Grantees are required to submit a plan to build community, to educate and encourage their peers to become similarly involved in social justice action.  This year two previous grantees, whose progressive activism continues, each sent a letter of recommendation for new applicants.  Optimism and possibilities increase exponentially.

 

Please take a few minutes to read with pride the dreams and accomplishments of  8 of this year’s 41 grantees whose reports are briefly excerpted on the next pages.  Let us know if you’d like to learn more about these or other grantees.  Finally, our annual speaker was Prof. Amnon Rubinstein, recipient of the 2006 Israel Prize, described as the “father of constitutional law in Israel ,” who spoke on The Crisis in Israel ’s Legal System.

 

A  year  of  blessing,  health,  and  shalom.
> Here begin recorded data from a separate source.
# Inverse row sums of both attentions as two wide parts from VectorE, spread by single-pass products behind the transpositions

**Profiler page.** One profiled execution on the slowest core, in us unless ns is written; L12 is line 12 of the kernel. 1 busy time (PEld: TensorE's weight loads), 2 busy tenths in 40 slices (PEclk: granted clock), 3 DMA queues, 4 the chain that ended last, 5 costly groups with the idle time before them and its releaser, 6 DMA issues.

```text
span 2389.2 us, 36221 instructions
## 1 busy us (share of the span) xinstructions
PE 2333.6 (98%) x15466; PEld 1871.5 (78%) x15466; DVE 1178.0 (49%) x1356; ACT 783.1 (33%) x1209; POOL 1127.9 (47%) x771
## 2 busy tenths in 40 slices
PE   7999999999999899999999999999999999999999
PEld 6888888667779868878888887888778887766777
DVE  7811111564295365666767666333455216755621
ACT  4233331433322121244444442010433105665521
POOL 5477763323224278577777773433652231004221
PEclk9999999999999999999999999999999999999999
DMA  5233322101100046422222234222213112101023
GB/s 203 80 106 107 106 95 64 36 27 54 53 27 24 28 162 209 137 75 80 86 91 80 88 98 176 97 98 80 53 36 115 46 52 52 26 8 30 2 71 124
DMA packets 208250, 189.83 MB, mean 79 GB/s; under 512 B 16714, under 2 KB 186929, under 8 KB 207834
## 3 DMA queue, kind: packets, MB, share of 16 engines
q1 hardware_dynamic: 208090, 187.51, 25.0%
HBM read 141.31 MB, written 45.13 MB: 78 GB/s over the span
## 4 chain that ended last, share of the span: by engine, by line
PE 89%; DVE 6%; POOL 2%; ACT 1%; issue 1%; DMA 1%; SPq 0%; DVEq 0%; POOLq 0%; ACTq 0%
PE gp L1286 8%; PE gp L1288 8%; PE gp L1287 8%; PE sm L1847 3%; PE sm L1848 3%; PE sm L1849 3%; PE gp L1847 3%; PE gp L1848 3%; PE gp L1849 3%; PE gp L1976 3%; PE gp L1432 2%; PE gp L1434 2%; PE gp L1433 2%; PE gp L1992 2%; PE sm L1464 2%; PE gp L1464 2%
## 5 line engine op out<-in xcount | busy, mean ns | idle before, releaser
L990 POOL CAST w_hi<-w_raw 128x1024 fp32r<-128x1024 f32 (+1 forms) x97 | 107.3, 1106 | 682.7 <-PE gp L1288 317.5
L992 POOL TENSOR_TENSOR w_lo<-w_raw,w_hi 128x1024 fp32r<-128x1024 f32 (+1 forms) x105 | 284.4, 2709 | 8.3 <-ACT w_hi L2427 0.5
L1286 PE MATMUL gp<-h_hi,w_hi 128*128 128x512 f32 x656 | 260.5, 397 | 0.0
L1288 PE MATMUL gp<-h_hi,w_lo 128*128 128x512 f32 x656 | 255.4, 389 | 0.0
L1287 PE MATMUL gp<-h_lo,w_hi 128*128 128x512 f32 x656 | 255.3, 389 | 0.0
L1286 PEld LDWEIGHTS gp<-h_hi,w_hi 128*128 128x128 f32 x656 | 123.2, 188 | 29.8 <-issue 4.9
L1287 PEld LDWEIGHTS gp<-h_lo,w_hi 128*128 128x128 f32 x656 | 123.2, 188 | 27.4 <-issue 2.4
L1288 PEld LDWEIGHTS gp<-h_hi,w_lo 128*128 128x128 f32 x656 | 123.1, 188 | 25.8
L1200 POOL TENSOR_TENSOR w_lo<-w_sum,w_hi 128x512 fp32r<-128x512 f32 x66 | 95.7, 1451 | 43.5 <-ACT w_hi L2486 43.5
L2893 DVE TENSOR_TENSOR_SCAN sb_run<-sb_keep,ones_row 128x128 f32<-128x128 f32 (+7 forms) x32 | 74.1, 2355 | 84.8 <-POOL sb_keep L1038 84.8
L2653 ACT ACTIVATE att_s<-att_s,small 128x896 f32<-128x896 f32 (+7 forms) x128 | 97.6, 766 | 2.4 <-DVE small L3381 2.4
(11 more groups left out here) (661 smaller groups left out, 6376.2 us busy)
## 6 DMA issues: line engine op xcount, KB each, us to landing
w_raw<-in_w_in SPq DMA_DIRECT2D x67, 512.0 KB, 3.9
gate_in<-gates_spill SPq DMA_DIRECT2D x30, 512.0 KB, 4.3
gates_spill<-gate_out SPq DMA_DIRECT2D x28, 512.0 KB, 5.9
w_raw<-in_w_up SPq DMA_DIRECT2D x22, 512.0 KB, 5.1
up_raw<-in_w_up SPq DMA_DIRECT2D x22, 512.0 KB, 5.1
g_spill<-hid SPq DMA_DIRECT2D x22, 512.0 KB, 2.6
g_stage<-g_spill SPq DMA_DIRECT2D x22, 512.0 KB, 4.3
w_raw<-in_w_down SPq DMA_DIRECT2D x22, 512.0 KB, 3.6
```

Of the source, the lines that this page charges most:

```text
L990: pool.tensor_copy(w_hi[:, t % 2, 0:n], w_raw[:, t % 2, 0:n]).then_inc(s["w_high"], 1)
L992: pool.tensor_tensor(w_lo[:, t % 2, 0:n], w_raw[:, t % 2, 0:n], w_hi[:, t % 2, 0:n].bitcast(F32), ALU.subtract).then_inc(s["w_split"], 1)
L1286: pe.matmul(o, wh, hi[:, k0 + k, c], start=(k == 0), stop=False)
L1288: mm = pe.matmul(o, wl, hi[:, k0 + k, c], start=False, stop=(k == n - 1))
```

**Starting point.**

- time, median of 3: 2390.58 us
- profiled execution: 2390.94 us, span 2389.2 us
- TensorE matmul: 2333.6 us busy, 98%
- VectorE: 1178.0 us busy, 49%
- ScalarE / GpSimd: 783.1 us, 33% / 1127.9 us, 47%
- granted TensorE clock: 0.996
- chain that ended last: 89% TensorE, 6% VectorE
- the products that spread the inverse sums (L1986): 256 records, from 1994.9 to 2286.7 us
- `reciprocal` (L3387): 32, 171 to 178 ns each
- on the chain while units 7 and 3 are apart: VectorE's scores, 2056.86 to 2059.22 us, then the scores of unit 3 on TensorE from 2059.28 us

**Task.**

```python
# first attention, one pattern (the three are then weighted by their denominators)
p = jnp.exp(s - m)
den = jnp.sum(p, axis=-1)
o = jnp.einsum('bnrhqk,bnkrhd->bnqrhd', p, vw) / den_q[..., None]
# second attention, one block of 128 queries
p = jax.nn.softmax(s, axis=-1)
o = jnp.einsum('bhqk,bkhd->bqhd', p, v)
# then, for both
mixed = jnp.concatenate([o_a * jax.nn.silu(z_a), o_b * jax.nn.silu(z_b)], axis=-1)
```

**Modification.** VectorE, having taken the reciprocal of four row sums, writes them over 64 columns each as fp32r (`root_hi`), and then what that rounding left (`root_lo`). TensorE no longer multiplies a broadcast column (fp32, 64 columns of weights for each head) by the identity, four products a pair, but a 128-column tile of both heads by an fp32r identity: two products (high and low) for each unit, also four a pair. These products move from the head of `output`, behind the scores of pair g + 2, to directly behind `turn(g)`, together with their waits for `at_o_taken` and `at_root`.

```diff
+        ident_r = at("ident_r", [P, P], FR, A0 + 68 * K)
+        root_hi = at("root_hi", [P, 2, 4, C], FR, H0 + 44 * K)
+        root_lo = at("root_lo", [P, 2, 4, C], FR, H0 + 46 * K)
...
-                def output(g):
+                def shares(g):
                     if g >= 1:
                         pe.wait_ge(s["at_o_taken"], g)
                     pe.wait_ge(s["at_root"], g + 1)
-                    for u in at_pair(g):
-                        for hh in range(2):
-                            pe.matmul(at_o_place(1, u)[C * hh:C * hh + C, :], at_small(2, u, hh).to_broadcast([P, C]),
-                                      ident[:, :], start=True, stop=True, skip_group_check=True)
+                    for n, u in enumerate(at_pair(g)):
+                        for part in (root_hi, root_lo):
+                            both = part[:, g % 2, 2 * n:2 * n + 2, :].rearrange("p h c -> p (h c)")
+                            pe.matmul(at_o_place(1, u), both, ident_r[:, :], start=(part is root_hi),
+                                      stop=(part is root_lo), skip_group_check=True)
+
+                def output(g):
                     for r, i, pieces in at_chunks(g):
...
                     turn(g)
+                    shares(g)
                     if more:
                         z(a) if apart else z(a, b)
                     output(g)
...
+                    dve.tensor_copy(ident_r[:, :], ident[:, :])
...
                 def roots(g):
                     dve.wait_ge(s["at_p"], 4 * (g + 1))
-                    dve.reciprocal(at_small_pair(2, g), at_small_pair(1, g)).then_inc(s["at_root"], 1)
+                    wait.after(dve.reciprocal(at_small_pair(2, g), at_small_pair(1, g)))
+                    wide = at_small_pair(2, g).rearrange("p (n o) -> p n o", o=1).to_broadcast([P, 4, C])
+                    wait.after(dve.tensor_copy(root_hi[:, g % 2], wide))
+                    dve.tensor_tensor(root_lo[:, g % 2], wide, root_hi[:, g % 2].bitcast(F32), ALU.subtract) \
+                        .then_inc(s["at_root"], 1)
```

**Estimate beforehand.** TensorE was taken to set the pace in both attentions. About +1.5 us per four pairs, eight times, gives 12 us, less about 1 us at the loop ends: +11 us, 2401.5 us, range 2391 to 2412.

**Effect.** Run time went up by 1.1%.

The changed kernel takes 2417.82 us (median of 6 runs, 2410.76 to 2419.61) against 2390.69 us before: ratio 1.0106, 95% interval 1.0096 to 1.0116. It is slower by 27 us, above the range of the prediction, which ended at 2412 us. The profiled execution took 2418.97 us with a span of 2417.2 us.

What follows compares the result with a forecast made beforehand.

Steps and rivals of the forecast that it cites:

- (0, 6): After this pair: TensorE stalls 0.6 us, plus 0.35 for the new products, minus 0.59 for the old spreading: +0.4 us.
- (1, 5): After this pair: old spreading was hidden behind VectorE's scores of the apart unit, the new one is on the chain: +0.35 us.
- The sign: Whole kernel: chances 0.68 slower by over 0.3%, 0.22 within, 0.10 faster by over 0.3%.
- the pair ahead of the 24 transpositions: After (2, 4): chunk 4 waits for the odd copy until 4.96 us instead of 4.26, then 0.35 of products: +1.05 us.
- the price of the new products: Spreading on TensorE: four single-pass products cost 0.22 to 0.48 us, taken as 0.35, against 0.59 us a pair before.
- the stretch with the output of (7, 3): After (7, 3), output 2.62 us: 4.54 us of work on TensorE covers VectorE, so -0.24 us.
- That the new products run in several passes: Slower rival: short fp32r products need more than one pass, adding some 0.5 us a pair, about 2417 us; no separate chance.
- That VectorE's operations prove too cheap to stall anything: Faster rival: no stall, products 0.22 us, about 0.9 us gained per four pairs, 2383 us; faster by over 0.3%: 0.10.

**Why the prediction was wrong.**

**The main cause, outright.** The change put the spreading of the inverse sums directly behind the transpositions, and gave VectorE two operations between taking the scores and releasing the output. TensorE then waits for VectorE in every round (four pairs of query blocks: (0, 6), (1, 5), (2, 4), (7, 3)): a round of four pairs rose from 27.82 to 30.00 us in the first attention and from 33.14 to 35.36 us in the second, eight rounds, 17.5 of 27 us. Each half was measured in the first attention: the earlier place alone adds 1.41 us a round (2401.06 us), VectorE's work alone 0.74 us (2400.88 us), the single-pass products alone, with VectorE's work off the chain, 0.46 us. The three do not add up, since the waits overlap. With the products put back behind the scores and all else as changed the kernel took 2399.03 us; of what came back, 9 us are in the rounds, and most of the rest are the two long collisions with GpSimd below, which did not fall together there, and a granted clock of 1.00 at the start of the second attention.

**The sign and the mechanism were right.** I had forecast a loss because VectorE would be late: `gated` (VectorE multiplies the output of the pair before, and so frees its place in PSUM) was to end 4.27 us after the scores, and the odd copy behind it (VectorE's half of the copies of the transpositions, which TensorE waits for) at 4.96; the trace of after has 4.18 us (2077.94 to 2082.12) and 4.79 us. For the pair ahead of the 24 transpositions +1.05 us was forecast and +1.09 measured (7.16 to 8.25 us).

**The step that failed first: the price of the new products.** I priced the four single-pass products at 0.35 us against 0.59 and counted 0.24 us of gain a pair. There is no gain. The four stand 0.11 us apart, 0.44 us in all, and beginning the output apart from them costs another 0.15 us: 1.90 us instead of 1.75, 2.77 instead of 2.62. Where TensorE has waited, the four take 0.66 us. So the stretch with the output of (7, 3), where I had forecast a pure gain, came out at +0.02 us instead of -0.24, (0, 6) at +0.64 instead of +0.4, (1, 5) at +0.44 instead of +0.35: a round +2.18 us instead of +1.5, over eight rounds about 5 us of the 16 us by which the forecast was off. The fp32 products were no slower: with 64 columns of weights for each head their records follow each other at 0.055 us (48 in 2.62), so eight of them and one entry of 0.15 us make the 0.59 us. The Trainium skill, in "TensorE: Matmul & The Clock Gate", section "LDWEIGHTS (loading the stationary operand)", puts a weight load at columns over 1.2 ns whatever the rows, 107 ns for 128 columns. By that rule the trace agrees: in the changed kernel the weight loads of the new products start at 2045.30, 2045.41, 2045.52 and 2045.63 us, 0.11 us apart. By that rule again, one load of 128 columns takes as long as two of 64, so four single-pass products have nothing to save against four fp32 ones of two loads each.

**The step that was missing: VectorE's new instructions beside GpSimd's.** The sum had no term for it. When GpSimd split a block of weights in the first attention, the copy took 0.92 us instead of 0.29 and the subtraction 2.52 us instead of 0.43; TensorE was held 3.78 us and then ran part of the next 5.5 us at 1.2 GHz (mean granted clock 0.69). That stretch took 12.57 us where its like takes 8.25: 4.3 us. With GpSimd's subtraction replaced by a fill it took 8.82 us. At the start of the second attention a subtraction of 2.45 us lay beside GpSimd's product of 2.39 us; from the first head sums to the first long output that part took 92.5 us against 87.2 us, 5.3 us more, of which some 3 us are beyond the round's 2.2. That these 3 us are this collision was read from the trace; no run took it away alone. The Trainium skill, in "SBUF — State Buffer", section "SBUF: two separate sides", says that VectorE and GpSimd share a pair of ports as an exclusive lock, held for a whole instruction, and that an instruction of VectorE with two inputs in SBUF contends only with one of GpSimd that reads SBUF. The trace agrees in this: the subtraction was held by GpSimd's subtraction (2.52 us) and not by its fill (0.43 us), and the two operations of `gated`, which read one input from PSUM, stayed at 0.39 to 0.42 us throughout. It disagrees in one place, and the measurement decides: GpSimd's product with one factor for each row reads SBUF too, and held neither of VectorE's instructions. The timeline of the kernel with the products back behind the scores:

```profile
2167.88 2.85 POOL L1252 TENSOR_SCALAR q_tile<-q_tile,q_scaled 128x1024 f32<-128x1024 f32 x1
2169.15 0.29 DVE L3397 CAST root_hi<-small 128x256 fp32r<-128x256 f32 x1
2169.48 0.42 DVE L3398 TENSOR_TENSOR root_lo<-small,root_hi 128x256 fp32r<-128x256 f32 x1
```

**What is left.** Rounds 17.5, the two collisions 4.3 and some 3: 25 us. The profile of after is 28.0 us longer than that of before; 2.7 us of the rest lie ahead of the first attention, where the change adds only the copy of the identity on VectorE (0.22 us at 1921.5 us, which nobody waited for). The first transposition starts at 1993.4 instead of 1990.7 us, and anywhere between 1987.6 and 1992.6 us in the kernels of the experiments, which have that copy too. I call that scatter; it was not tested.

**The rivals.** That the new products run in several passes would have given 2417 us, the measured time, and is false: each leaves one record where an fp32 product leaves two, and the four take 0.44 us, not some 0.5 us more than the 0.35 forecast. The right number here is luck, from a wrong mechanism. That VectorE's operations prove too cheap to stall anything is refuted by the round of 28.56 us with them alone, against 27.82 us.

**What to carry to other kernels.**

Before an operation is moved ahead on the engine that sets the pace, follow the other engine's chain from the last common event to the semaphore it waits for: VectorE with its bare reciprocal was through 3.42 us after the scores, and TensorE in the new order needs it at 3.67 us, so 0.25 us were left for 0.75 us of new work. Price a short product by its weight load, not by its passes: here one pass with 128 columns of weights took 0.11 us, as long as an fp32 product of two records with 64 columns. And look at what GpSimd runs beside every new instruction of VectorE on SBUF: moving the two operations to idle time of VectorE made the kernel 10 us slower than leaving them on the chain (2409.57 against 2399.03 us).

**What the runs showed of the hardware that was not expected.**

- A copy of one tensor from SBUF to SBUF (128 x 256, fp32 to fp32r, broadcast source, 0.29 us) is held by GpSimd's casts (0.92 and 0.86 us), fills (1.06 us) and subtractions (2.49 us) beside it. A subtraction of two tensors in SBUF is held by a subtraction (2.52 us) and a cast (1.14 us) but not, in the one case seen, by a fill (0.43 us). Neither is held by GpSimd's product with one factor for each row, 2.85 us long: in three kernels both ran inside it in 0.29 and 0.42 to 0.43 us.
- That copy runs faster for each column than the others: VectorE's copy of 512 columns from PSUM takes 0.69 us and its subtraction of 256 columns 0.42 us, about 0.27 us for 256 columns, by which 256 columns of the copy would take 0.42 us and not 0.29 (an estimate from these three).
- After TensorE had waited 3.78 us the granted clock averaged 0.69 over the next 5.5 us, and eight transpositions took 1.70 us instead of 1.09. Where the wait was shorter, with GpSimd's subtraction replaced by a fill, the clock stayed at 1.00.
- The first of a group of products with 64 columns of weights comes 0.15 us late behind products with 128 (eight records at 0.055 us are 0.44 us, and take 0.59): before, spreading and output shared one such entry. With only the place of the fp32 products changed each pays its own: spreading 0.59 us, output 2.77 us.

 Dan, Jennie, Molly, Jake              Joel, Nancy, Logan                       Ruth and Mel z”l of blessed memory

Page 2 - A brief sampling of current grantees reports

Serendipity is exhilarating:  Three grantees with very different backgrounds, each pursuing a different way to improve healthcare for Negev communities.

 Marianne Nellis  served as a volunteer pediatrician on the in-patient staff at Soroka Hospital in Be’ersheva.  From my initiation in medical school in inner city Baltimore where I volunteered at the local clinic through my residency where I predominantly cared for children of all ethnicities receiving Medicaid in NYC, I sought to serve an under-served population.  I was attracted to volunteer my services at Soroka because half the children served are from the Bedouin Arab population; many suffer from conditions generally found in developing countries...”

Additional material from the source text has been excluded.